A BRIEF BIOGRAPHY OF RUDY, W6OWI
Thanks to Jean, Rudy's Daughter, for this biography

Rudolph Bahr Jr. (Rudy) was born on June 19, 1923 in Brooklyn and passed peacefully on May 11, 2021 in the house he had owned in Mountain View since 1957.  He grew up in New York, graduating from Brooklyn Tech HS in 1941 and from Stevens Institute of Technology (Hoboken NJ) in 1945.

He was commissioned into the Navy in the summer of 1945 (having been a member of the naval reserve starting in early 1942 (during college) and spent about a year on active duty travelling to San Francisco, Hawaii, Kwajalein and Guam.

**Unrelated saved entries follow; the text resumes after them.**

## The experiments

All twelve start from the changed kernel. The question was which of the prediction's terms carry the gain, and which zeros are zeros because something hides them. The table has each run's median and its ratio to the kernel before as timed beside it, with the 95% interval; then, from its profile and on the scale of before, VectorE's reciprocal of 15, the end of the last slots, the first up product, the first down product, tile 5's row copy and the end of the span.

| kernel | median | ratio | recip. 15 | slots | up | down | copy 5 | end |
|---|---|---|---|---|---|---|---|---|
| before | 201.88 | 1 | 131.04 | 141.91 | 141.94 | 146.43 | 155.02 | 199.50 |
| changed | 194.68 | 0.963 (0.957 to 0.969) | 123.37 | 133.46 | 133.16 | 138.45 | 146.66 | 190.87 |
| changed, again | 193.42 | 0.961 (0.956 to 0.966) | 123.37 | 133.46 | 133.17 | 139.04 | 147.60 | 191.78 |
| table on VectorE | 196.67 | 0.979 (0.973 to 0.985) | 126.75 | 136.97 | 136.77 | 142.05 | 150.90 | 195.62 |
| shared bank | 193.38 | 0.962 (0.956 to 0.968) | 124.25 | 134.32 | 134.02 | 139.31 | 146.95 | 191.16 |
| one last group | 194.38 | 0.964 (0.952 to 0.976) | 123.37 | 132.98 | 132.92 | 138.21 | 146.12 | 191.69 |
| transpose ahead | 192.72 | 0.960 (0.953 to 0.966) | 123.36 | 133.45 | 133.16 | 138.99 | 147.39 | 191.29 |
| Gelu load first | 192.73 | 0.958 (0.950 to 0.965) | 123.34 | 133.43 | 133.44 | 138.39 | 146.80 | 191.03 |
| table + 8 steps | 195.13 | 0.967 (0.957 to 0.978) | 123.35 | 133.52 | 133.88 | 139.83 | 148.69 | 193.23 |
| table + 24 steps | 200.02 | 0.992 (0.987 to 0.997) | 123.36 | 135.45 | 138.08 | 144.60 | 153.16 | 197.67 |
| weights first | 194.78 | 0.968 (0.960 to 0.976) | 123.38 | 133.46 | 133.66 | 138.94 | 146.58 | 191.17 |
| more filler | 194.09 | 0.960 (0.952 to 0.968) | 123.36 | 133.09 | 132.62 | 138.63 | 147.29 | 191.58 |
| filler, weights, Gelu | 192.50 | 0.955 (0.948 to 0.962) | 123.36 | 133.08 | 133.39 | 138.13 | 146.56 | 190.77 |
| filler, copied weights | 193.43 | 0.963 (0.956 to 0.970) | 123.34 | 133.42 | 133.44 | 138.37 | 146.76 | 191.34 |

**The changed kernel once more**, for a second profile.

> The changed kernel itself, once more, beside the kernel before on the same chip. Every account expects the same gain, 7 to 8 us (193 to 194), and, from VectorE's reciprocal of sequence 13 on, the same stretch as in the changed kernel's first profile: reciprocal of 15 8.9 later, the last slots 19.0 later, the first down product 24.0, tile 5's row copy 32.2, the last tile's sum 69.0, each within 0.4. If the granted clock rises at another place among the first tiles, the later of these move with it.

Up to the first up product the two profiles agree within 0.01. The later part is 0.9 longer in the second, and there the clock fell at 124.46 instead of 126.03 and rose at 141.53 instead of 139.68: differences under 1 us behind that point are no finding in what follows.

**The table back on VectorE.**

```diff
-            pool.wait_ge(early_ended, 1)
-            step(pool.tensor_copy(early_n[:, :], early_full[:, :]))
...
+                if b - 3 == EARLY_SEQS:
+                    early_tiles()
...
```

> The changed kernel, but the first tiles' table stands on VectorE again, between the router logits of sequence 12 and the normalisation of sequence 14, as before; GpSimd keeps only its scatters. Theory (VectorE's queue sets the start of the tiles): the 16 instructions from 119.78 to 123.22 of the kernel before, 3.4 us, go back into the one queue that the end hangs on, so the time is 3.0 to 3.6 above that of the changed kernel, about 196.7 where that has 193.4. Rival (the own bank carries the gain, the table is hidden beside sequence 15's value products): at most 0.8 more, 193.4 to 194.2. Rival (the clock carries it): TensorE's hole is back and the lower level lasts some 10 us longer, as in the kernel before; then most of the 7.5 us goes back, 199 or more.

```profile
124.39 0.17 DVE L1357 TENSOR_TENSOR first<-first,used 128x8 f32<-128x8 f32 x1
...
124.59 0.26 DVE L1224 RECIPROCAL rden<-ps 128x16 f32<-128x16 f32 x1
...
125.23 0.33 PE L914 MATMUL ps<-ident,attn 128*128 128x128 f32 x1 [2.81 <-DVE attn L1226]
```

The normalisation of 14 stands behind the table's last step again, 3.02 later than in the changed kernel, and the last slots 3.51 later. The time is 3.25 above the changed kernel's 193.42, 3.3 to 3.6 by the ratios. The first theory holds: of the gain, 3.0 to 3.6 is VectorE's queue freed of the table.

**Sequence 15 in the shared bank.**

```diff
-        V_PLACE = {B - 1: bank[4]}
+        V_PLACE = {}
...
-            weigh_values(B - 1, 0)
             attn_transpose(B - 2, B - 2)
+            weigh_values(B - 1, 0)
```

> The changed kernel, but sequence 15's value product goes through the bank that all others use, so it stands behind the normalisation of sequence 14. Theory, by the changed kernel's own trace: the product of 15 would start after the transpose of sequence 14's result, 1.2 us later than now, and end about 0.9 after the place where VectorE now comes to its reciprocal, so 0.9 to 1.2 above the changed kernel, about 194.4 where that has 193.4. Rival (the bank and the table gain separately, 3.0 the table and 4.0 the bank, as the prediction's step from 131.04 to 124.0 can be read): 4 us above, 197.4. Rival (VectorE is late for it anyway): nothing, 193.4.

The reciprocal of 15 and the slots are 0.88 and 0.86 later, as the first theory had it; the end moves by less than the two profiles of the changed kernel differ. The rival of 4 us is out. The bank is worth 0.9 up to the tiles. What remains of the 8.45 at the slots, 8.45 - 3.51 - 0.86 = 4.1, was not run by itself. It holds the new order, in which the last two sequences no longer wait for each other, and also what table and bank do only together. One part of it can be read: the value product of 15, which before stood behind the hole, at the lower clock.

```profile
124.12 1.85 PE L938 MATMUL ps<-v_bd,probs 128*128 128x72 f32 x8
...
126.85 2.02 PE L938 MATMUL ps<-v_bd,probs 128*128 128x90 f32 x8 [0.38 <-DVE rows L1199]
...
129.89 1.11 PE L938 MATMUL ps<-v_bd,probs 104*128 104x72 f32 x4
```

Following his discharge from active duty he joined Sylvania-Bayside Physics Lab in NY working on transmitter design, participating in field engineering at White Sands NM, and developing a 40 MCIIF amplifier using printed circuit techniques (which I gather were a new thing then as he presented papers on that work at a couple of IEEE conventions). In 1952 he joined Bell Labs as a technical staff member.

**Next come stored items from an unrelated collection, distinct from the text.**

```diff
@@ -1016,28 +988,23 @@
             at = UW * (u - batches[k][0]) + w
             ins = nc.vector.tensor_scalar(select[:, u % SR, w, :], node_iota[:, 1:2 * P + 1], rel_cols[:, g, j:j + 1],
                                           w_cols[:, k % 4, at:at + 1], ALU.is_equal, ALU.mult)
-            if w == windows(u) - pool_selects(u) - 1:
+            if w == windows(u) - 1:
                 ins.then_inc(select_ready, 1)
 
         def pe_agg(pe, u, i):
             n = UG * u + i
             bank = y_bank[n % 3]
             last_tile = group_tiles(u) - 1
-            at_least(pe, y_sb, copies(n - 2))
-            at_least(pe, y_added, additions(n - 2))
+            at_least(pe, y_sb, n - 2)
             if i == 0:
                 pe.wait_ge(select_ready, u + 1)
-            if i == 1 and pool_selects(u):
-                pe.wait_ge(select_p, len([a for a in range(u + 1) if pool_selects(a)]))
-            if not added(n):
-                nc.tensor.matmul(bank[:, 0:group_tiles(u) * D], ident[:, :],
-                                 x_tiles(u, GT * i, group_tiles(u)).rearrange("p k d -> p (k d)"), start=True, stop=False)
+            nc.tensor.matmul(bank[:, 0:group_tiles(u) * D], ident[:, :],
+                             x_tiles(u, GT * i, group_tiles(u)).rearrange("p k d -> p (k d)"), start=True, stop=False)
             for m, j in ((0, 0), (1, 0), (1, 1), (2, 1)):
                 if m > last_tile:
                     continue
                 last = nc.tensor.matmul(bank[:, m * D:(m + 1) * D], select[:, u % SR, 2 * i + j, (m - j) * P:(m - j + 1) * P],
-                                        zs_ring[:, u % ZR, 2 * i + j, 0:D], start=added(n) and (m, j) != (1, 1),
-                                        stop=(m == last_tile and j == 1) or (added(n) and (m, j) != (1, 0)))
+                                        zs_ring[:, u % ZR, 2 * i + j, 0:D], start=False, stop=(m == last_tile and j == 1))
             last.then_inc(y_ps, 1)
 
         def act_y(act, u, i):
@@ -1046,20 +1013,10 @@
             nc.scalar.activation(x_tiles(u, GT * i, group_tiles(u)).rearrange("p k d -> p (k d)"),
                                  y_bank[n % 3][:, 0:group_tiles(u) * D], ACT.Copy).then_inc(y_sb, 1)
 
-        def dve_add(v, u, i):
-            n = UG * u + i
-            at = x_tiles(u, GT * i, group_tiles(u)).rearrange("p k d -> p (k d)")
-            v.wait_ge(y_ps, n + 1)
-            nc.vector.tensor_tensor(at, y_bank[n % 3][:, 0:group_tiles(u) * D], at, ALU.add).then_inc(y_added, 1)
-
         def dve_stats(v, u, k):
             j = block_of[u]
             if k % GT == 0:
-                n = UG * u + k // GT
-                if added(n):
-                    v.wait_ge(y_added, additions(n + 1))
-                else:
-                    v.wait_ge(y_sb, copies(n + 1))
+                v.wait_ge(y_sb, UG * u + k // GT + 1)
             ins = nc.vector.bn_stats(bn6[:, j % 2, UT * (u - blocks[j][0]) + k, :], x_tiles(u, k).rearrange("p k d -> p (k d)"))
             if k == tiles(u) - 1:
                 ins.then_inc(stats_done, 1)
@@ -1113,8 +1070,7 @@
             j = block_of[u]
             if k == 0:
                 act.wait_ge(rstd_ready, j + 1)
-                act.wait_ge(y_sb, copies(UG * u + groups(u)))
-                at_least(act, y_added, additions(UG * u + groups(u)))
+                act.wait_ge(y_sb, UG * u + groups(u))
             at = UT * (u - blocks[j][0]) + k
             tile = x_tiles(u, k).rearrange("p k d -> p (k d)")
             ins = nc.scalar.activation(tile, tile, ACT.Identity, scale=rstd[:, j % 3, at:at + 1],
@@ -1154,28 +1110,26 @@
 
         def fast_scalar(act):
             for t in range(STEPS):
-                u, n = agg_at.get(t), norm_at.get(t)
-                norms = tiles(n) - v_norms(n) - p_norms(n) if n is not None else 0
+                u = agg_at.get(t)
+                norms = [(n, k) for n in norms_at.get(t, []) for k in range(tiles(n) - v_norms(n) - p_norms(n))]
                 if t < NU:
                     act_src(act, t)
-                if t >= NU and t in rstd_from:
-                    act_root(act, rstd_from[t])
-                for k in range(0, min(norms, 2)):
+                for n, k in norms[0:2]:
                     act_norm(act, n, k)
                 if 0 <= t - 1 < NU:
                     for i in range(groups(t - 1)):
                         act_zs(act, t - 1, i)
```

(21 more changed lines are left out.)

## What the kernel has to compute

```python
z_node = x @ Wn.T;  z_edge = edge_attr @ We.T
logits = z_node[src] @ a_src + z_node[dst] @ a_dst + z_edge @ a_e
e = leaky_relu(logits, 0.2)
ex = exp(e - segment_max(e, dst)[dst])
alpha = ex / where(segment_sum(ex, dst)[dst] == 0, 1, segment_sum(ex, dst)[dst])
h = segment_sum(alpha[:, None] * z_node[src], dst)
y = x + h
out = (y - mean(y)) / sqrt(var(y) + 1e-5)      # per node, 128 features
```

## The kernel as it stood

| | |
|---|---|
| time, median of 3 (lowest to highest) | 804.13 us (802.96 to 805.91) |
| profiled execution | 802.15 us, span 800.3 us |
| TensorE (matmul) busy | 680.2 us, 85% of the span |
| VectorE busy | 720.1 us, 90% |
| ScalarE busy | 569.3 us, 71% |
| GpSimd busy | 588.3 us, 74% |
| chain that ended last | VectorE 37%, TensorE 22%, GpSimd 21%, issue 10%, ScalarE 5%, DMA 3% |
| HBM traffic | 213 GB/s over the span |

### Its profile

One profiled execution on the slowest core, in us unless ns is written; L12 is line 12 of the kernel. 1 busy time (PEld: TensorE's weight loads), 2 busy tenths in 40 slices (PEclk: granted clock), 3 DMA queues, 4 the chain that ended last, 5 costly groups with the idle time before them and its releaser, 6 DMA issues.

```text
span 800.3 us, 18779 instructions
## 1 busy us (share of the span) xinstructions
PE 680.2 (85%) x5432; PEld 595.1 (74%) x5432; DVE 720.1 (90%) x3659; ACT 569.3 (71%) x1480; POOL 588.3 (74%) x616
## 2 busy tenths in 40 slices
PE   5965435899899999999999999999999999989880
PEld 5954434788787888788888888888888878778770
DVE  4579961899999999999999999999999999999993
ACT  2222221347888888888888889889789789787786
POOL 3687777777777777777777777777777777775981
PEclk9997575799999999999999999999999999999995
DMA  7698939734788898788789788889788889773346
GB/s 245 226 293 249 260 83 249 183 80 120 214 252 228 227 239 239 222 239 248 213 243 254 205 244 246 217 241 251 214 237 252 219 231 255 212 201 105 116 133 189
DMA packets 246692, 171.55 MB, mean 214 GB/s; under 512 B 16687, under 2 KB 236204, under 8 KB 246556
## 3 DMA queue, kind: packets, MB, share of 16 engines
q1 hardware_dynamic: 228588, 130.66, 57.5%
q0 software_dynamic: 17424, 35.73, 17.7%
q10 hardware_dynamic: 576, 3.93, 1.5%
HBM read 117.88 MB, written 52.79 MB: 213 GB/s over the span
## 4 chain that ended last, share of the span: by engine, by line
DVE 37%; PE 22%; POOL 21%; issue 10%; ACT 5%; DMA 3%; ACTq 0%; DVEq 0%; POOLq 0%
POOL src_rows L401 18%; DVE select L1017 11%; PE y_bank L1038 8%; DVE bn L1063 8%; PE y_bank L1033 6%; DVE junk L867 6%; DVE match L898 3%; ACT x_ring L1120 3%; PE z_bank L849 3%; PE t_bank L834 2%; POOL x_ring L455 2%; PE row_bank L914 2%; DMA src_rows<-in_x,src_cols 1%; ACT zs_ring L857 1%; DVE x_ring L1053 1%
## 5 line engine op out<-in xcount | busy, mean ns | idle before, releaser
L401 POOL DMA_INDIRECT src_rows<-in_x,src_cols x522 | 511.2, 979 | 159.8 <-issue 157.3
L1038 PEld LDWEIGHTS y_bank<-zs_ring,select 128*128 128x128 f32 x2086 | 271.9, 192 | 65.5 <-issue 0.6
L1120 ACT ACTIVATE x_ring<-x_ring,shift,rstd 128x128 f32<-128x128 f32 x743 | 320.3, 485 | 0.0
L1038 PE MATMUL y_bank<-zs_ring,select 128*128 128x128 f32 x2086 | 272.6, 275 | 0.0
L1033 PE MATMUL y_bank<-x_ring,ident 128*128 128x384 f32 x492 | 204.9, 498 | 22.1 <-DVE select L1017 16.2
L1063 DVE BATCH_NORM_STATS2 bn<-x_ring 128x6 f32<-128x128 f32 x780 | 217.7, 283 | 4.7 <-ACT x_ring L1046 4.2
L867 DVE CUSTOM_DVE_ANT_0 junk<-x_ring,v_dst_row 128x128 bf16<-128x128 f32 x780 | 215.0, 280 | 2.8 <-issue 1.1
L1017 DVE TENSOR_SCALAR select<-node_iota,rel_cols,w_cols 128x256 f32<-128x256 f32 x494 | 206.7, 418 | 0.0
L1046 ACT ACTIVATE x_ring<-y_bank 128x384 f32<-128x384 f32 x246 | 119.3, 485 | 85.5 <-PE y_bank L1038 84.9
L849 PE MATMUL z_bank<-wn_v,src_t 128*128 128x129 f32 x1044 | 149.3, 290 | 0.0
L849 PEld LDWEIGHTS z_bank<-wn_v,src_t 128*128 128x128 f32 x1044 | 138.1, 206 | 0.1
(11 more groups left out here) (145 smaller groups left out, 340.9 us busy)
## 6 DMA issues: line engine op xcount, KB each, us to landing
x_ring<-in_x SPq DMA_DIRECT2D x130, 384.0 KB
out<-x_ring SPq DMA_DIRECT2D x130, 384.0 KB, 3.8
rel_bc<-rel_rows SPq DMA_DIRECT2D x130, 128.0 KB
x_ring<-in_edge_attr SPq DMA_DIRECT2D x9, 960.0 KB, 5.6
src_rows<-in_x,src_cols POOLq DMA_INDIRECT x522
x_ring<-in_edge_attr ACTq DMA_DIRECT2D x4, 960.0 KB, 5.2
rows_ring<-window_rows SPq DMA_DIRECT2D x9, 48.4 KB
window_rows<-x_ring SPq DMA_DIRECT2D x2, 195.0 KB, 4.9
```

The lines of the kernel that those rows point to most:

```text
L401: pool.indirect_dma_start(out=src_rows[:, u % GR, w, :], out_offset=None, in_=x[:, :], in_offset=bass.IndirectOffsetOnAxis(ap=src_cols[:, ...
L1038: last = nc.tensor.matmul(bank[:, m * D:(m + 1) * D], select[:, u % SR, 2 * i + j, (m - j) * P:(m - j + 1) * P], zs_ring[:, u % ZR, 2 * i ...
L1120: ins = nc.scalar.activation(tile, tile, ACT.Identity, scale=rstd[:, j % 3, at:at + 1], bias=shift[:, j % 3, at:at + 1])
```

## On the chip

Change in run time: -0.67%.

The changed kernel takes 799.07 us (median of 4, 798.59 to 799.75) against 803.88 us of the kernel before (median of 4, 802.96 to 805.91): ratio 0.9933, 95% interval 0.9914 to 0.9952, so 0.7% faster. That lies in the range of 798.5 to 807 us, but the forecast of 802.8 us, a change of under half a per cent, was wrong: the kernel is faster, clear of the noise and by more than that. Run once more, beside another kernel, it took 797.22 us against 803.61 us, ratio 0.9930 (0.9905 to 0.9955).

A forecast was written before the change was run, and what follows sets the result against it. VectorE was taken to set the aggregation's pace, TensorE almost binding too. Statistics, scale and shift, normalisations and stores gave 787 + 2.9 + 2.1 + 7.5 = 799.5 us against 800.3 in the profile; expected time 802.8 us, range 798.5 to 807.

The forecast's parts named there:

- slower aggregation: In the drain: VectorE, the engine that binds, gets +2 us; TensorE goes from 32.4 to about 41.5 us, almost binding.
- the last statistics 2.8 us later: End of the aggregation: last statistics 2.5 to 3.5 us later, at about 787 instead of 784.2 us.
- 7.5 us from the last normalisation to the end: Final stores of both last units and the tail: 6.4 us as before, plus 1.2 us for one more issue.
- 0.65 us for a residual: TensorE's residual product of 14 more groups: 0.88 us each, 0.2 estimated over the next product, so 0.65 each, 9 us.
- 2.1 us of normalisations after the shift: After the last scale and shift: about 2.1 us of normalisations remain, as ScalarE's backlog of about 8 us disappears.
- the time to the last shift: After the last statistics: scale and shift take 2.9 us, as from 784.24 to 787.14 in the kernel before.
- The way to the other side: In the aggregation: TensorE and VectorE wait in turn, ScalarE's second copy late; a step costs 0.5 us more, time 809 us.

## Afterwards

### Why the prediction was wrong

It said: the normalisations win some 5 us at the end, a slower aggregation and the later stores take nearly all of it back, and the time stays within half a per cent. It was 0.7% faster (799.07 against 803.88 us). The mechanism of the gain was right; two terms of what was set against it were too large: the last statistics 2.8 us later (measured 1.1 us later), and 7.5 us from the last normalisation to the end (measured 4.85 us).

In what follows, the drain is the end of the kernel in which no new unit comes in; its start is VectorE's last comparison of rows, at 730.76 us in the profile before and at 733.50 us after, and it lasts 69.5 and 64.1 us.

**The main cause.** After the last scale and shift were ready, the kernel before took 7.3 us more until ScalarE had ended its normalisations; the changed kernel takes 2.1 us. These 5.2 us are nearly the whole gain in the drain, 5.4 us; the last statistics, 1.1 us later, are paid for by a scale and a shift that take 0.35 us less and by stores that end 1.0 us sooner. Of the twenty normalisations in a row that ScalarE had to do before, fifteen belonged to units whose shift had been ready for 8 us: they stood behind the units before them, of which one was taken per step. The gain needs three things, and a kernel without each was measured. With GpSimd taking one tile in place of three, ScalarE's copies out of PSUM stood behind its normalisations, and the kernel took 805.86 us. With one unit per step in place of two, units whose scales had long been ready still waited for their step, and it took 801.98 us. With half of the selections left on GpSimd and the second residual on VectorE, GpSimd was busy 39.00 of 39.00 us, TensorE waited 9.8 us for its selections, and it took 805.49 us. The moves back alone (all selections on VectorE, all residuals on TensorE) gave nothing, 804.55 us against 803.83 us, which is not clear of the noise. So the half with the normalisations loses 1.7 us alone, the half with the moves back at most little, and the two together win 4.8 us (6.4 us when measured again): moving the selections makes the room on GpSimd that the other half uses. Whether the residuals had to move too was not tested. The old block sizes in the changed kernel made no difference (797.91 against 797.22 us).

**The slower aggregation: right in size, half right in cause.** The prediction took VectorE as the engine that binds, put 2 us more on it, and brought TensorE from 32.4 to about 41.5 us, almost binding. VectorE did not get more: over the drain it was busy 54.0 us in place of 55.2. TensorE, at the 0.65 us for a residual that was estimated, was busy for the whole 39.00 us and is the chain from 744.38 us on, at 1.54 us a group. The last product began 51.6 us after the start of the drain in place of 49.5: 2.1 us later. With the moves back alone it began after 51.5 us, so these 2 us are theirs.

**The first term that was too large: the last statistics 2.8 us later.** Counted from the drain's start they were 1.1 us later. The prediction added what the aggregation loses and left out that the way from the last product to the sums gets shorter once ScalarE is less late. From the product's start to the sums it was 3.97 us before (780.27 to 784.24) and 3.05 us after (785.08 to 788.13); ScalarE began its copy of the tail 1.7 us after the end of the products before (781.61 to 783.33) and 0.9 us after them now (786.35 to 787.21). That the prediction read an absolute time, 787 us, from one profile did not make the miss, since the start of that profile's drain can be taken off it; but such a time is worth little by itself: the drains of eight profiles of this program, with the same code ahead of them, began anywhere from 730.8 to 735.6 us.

He married Jane Watkins in 1953 and their daughter Jean was born almost a year later in 1954. Rudy returned to Sylvania in 1955 when he was offered the chance to move to the Bay Area.  He had fallen in love with California during his short stay courtesy of the Navy in 1945.  He continued with Sylvania (which later became GTE, then Verizon/General Dynamics) until his retirement in 1993.

He was based in Mountain View but enjoyed international work with extended stays in Italy, England, Japan, the Marshall Islands, the Philippines, Germany, Israel, and Cyprus.  He and Jane also enjoyed trips before and after retirement to Spain, New Zealand, Mexico, Puerto Rico, and Scandinavia.   They celebrated their 50th wedding anniversary on a cruise to Alaska with their daughter.   He and Jane studied Italian, German and Spanish in adult education classes and Rudy served for many years as part of the Mountain View Los Altos Adult Education Community Advisory Committee.

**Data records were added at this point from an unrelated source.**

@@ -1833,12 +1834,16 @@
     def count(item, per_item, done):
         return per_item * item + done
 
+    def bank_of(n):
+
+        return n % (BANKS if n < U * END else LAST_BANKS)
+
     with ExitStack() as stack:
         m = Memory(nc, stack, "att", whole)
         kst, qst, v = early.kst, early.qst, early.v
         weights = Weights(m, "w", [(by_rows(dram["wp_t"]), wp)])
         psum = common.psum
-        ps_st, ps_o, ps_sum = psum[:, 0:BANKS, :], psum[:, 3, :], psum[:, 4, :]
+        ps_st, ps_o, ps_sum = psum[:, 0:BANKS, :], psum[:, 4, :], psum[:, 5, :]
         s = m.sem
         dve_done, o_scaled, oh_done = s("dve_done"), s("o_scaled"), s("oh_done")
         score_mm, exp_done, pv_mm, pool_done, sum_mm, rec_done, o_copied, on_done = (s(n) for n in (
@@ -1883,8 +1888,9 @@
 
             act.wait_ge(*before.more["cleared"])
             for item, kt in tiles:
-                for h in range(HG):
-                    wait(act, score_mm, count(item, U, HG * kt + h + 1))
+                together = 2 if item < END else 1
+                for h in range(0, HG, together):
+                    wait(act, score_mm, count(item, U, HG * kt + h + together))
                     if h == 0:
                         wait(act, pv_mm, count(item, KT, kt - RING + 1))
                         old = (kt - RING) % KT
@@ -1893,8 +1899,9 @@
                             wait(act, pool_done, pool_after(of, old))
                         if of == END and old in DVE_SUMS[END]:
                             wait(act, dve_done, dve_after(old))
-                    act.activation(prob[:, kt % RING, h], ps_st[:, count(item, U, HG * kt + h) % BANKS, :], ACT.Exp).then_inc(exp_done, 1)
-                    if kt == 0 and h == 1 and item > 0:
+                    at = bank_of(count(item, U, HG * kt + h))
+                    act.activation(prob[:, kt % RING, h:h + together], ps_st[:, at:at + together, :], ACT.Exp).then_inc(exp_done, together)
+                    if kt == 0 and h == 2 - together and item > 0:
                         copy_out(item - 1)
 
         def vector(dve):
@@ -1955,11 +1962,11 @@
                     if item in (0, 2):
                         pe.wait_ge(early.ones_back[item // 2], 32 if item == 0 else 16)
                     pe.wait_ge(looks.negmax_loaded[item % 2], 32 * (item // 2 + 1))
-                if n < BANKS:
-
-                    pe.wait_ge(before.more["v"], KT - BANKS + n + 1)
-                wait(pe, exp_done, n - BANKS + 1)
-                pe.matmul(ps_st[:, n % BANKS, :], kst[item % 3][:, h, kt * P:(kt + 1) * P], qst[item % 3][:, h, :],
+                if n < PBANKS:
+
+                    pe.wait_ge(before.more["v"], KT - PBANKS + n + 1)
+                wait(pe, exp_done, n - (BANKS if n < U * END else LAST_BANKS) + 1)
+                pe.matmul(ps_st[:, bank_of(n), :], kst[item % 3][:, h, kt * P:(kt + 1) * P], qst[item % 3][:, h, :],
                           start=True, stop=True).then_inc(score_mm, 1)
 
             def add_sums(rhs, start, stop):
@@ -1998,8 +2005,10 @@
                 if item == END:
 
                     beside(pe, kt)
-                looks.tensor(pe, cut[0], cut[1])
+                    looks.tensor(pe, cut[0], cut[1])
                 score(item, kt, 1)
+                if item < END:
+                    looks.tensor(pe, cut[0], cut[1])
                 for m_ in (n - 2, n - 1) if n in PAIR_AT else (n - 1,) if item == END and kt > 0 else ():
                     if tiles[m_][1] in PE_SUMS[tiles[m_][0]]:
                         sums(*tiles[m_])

Rudy often said that one of the keys to living a long life was to keep active.   He began commuting to work by bike in the mid-1960s and continued to ride his bike until he was in his early 90s.  In retirement he became a regular hiker in the many parks and open spaces of the Bay Area.   He particularly enjoyed the annual desert and Sierra trips with his hiking group.   After his wife Jane passed in 2009, he became a regular member of the "coffee society" of GTE retirees and he arrived early each Sunday before mass to make coffee for the Thomas Merton Community in Palo Alto.   He enjoyed visits with his daughter Jean in Madison, Wisconsin and Santa Fe, New Mexico. Their annual trip to the Santa Fe opera was a highlighmboth of them.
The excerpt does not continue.